Problem requirements:
Report each line of the data that has "releaser" somewhere in it.

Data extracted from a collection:
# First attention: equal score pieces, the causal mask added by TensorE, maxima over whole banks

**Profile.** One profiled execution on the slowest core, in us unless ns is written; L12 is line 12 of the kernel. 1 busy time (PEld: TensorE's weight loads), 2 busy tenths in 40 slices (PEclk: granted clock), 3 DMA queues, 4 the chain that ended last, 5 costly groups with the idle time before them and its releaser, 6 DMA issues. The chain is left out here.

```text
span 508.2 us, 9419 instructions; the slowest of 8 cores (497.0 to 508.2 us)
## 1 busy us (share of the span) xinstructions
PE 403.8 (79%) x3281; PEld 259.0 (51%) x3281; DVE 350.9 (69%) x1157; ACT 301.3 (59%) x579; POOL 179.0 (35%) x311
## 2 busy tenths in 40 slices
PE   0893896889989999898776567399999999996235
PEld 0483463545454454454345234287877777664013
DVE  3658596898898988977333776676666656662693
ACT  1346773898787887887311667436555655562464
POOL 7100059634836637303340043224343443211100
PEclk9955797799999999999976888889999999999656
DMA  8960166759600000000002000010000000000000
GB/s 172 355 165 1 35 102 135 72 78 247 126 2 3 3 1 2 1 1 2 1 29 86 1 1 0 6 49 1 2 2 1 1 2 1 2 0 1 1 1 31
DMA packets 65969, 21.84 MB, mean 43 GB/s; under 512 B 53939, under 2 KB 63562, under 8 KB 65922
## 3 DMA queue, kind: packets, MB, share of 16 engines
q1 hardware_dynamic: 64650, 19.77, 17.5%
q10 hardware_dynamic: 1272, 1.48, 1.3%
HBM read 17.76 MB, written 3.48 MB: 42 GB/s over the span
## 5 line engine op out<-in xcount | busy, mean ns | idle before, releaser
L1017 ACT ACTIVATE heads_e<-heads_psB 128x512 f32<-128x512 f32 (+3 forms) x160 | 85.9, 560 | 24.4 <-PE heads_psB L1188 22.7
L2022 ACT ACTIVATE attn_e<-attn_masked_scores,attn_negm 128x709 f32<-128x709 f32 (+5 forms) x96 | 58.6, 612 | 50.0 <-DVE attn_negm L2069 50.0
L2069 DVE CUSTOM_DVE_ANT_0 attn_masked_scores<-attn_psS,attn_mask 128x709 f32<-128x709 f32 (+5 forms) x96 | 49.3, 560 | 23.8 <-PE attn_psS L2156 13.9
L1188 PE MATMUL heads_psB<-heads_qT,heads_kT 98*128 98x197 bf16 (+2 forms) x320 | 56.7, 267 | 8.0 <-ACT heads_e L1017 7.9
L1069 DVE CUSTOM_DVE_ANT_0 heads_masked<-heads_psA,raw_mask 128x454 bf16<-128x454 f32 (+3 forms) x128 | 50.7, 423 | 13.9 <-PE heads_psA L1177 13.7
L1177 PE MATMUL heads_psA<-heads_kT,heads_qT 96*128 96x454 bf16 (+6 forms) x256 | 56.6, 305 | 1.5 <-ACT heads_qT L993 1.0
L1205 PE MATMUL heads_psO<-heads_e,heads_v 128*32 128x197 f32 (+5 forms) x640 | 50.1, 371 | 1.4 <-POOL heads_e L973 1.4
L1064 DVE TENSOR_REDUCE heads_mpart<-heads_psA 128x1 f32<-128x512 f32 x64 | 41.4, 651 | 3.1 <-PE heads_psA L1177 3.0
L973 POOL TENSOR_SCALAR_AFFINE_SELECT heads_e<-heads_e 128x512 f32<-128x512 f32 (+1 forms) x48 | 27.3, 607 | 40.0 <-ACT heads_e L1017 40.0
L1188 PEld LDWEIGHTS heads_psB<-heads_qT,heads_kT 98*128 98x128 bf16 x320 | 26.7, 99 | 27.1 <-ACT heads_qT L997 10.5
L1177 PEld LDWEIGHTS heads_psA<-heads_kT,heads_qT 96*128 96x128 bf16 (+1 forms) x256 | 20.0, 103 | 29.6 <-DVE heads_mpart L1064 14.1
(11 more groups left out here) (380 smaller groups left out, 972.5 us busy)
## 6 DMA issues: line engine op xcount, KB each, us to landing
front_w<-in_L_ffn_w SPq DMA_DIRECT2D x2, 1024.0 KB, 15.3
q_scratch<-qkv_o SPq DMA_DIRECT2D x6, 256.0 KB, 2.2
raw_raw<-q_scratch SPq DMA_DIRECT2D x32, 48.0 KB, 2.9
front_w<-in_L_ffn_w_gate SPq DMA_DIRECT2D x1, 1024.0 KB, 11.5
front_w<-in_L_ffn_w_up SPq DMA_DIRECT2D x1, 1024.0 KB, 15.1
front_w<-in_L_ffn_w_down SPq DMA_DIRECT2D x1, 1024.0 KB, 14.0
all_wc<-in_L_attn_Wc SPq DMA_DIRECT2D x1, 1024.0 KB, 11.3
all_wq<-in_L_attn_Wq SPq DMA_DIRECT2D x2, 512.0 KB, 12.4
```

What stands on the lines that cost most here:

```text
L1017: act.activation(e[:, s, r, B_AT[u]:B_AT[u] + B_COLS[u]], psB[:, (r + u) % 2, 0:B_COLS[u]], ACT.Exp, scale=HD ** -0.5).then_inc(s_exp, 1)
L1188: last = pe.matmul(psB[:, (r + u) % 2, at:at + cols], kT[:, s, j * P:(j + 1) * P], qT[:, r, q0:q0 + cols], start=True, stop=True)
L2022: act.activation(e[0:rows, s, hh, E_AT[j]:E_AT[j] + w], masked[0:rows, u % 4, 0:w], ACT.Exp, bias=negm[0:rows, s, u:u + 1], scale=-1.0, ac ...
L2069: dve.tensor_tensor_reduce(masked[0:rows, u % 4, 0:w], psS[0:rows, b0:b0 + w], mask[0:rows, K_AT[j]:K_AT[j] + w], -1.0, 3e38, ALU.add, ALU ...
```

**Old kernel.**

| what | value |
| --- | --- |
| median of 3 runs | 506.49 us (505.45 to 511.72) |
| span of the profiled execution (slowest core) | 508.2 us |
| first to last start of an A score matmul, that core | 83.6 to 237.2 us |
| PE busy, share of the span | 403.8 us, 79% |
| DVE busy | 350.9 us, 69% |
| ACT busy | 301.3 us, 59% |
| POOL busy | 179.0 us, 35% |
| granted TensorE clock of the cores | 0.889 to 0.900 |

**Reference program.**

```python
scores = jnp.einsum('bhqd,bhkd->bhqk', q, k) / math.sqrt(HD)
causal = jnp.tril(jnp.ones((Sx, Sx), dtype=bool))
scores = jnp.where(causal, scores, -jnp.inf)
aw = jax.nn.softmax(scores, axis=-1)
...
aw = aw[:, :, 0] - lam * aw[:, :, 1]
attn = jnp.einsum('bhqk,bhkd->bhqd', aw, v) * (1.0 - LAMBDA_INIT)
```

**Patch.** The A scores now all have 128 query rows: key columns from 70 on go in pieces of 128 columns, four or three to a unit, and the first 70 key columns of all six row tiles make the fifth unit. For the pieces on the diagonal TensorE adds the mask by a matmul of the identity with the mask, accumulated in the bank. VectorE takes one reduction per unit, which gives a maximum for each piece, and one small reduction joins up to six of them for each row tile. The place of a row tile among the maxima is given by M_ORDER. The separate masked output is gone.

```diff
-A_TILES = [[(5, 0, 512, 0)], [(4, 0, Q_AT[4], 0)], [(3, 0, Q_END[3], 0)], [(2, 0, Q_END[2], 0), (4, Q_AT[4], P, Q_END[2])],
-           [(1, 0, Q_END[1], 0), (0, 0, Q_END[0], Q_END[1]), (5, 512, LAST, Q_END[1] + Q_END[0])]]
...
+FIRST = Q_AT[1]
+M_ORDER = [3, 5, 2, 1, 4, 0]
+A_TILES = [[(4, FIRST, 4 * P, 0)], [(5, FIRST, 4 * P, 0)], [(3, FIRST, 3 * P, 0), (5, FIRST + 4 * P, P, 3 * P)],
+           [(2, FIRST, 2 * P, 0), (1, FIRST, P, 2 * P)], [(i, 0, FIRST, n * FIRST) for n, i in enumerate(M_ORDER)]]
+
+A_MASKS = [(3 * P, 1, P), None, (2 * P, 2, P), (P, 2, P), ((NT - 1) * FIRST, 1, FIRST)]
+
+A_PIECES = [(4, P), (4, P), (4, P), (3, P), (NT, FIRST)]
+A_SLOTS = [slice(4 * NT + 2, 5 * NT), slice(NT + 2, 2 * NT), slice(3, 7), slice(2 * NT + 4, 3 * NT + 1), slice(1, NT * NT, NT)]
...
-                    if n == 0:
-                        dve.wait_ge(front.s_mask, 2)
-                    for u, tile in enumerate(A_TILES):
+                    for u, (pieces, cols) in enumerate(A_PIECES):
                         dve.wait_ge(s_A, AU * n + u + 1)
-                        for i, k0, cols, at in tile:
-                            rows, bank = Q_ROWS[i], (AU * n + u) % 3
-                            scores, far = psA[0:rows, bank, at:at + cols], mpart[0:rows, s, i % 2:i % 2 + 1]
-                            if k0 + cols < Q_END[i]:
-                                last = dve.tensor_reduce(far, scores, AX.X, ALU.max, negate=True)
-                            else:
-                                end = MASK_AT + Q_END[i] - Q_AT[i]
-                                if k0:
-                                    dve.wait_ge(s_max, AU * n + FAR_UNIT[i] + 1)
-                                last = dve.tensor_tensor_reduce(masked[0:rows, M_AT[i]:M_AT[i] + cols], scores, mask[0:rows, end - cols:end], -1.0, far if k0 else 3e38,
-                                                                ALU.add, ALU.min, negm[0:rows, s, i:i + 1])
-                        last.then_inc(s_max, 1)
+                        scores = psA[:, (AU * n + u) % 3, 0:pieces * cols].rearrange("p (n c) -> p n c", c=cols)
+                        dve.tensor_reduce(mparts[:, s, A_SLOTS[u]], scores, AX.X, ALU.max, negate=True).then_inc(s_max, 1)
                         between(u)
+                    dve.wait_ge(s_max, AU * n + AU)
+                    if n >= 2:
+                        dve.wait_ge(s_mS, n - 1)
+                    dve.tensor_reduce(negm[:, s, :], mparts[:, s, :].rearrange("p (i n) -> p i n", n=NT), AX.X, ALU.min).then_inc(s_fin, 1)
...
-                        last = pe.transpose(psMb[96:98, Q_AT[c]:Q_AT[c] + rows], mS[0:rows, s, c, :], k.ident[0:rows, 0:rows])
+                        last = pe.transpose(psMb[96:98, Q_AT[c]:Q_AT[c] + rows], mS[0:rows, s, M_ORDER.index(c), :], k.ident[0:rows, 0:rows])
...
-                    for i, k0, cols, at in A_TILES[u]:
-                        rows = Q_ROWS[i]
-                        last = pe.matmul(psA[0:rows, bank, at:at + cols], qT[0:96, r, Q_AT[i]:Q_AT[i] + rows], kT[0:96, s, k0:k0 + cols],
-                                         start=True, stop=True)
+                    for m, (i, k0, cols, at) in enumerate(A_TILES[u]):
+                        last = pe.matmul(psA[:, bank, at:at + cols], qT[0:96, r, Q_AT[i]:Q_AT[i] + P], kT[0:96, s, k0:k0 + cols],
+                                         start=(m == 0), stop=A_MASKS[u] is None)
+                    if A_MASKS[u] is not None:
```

Solved exercise:
**Profile.** One profiled execution on the slowest core, in us unless ns is written; L12 is line 12 of the kernel. 1 busy time (PEld: TensorE's weight loads), 2 busy tenths in 40 slices (PEclk: granted clock), 3 DMA queues, 4 the chain that ended last, 5 costly groups with the idle time before them and its releaser, 6 DMA issues. The chain is left out here.
## 5 line engine op out<-in xcount | busy, mean ns | idle before, releaser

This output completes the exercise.